Construction partner Andrew Parker and associate Dan Cudlipp talk to podcast host Miri Stickland about the impact of recent regulatory changes to the use of cladding on high rise buildings and who is responsible for the cost of replacing existing combustible cladding.
Some excerpts include:
“The Building Regulations require that building work must be carried out with adequate and appropriate materials in the circumstances. A second limb to that has now been introduced to ban combustible materials on residential buildings over 18 metres high. However, these changes won’t alone require remedial action to be taken in relation to completed buildings with combustible cladding. The trigger there is the fact that the building in question didn’t comply with the Regulations as they stood at the time when it was erected, extended or refurbished.”

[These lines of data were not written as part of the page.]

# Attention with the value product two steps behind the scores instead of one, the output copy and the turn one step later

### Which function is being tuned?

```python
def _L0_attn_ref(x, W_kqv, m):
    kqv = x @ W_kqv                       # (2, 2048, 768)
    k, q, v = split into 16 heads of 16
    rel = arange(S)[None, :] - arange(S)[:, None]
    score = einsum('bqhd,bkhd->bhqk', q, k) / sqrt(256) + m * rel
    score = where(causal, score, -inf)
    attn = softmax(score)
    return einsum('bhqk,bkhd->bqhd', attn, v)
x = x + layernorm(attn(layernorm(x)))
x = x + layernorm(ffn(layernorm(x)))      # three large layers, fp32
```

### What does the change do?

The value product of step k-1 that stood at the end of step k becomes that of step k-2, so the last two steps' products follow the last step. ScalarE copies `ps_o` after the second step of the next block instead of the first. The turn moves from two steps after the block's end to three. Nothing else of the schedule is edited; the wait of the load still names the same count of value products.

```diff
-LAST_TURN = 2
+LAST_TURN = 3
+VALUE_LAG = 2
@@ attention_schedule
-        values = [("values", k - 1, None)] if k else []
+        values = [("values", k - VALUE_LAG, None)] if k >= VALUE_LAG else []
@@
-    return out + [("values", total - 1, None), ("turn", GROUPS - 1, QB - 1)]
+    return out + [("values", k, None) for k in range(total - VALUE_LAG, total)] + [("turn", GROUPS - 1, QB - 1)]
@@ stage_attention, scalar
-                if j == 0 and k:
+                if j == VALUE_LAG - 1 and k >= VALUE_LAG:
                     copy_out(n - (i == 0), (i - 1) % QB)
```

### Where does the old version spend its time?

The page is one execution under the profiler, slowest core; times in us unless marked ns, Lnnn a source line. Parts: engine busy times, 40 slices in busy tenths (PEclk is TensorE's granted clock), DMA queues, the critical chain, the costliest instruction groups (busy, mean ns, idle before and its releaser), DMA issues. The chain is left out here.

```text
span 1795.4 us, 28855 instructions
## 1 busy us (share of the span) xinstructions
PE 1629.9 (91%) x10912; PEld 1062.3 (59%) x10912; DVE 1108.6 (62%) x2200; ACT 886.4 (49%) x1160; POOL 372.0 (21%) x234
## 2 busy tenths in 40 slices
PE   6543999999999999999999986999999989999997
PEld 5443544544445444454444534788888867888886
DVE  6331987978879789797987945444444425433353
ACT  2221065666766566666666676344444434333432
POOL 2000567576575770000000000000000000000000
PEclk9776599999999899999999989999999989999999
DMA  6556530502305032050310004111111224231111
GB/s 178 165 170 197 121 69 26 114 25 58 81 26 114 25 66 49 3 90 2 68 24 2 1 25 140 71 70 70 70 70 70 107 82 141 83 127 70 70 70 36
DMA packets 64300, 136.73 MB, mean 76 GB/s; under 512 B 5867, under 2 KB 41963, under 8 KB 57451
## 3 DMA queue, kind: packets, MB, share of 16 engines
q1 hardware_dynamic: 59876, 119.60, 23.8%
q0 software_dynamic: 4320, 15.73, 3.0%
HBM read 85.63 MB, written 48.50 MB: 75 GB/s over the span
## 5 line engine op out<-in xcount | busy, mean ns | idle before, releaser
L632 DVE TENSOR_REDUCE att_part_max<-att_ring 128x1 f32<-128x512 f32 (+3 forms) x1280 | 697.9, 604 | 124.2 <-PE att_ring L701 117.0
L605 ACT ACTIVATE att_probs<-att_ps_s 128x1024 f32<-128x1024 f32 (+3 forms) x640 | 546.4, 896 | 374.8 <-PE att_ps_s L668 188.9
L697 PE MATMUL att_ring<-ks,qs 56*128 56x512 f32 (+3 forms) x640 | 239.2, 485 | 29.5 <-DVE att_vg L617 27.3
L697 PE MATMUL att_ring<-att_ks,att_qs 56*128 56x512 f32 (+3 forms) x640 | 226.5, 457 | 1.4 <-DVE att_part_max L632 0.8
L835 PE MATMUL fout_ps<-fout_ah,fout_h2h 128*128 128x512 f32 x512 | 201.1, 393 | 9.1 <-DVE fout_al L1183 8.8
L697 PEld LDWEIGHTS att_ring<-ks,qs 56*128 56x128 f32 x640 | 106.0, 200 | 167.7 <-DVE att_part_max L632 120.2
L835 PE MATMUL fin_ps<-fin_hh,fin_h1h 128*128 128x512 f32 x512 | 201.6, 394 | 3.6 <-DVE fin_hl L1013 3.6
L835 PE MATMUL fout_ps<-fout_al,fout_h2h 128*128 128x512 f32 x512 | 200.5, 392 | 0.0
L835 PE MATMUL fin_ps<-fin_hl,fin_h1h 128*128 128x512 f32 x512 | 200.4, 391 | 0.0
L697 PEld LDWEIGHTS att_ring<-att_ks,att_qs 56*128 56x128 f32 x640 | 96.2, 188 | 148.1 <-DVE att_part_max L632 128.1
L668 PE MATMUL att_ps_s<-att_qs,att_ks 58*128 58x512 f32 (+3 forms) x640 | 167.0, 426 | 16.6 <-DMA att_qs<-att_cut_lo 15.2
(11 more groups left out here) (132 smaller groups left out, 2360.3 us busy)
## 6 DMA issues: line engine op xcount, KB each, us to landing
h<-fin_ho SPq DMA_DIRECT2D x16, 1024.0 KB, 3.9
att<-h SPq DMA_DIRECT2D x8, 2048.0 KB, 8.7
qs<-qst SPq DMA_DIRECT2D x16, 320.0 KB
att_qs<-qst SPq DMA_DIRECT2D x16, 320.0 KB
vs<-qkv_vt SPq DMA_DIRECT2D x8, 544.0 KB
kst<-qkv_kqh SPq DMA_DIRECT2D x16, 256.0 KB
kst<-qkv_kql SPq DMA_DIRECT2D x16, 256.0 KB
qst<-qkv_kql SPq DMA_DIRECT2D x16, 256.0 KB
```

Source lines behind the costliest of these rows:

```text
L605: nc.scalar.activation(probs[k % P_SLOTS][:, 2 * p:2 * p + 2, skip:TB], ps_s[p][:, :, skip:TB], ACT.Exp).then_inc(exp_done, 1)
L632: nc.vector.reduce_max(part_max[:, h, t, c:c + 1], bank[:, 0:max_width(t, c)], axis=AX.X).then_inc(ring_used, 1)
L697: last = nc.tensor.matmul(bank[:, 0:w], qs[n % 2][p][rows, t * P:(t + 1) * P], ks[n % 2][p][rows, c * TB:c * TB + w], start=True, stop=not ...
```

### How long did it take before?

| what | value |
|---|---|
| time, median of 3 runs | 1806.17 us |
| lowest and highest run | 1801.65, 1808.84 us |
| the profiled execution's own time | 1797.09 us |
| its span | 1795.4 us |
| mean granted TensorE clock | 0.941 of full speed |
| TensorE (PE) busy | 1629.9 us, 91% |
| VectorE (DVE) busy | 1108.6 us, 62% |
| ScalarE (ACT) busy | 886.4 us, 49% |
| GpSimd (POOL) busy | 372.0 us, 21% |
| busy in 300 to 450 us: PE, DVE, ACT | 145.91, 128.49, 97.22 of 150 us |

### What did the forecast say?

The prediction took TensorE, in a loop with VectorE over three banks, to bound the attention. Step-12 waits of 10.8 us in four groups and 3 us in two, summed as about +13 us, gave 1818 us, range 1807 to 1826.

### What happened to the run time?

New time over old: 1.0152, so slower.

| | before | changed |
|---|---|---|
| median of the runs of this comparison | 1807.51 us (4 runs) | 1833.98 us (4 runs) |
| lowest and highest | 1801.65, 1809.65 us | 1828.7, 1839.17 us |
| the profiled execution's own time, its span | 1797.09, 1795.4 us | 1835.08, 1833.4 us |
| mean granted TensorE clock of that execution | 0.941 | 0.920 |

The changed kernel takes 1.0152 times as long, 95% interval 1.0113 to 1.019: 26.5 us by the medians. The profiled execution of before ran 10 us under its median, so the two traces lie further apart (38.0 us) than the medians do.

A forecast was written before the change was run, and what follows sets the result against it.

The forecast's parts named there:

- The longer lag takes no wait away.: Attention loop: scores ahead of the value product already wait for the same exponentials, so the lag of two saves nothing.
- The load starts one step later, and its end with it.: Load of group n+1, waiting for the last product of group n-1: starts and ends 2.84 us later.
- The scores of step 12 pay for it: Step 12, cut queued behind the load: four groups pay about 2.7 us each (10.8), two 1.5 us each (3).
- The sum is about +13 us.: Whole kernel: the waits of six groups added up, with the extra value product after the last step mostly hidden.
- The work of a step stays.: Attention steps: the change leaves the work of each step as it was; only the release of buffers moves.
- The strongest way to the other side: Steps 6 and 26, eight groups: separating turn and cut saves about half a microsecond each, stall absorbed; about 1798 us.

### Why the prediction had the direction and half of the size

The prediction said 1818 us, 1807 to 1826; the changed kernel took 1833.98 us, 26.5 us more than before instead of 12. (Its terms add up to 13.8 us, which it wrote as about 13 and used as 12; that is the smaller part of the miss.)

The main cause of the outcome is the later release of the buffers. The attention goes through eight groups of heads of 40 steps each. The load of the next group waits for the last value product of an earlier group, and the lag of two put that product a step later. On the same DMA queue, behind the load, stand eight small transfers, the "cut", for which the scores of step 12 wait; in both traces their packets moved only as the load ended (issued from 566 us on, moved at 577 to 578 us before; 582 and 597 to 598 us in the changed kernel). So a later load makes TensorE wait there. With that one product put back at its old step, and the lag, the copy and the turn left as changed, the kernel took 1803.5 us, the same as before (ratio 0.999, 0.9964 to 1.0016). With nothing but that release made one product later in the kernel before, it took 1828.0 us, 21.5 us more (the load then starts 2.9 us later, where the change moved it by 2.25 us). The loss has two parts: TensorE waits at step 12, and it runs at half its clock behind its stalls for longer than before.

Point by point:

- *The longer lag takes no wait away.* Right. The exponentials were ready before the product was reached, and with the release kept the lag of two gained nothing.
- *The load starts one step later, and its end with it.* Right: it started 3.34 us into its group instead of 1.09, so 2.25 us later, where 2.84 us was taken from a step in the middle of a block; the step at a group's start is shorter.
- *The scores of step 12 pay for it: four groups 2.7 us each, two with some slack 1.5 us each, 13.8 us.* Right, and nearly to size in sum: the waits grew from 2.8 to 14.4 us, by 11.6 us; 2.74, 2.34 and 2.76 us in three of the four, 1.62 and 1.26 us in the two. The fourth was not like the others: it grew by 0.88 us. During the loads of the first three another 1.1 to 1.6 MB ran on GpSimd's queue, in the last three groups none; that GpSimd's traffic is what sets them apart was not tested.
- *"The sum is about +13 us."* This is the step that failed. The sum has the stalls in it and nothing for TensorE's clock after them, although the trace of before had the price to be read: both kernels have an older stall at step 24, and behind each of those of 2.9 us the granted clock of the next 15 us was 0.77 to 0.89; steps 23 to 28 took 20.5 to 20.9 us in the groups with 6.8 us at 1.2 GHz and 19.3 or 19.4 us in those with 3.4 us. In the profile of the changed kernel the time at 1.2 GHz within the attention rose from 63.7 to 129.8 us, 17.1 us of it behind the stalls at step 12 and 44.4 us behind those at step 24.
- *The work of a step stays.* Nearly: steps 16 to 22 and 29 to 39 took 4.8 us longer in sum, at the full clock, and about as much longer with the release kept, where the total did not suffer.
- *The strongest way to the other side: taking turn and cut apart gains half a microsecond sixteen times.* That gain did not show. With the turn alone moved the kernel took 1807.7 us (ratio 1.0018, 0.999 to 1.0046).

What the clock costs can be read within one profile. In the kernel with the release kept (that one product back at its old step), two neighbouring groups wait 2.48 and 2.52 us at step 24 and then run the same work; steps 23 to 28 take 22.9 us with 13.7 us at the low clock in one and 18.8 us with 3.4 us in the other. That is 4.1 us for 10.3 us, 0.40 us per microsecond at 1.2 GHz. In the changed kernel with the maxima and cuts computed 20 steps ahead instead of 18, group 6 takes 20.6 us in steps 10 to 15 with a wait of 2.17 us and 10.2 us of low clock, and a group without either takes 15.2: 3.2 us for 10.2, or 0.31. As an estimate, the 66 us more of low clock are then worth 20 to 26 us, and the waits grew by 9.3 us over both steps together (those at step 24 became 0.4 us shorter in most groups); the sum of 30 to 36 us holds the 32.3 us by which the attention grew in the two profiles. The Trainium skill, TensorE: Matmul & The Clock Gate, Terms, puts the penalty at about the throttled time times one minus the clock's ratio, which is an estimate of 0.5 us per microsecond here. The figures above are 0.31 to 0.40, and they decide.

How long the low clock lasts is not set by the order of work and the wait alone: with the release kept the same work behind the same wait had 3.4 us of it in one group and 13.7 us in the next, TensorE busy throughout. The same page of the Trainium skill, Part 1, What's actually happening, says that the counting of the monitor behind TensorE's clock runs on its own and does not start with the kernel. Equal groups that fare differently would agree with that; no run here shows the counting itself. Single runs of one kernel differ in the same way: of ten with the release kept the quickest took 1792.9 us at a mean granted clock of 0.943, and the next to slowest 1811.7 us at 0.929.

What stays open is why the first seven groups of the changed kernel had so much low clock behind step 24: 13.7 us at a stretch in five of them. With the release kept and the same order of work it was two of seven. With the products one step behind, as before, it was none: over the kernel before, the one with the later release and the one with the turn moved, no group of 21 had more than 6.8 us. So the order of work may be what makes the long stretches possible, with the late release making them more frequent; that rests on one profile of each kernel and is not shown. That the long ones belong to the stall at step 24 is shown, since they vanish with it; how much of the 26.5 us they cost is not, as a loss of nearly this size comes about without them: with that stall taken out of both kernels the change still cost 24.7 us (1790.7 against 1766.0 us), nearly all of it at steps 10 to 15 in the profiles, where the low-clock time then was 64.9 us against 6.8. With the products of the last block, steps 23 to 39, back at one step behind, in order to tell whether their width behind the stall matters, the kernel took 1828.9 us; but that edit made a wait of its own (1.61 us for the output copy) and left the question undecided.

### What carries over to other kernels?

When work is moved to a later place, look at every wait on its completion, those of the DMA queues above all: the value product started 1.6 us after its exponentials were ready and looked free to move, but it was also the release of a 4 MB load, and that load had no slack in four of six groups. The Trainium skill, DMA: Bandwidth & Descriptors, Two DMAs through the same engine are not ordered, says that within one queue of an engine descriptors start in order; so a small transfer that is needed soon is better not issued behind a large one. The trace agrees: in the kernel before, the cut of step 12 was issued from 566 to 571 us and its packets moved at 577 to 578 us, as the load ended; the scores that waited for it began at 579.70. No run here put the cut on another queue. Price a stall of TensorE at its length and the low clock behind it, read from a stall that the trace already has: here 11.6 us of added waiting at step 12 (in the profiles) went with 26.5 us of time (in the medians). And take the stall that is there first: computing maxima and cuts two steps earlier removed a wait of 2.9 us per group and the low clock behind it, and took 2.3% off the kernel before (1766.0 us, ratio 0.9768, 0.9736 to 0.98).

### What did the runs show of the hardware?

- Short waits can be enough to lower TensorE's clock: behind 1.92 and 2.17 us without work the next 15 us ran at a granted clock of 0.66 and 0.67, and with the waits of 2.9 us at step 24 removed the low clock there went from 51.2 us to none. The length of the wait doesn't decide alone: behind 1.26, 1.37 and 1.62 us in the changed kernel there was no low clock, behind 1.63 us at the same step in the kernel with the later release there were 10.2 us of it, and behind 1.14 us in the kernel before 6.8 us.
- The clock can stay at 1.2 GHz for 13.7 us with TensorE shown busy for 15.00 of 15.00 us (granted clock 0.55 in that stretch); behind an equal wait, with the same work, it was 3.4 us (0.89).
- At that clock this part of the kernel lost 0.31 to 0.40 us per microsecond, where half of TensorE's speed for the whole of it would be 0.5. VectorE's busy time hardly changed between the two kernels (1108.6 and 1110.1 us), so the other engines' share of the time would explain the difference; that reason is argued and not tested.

“The Government has made funds available to replace existing combustible cladding, but the general feeling is that amount won’t be enough. There is also a requirement for anyone making an application to that fund to take steps to pursue those responsible for the defective cladding in the first place, but quite how far they will have to go remains to be seen. Ultimately, where the defect is a design issue, those parties responsible for the design and build of the building in the first place are going to have to answer those claims, which in turn means we are seeing a hardening in the professional indemnity insurance market.”
“In terms of hard and fast conclusions coming out of the Grenfell Enquiry, that is a couple of years away. Until we have those conclusions, it is difficult to know what the ultimate reaction of the industry will be. In the interim, where there are choices available, we are seeing people taking the more cautious approach, although obviously that has to considered in a commercial context as well.”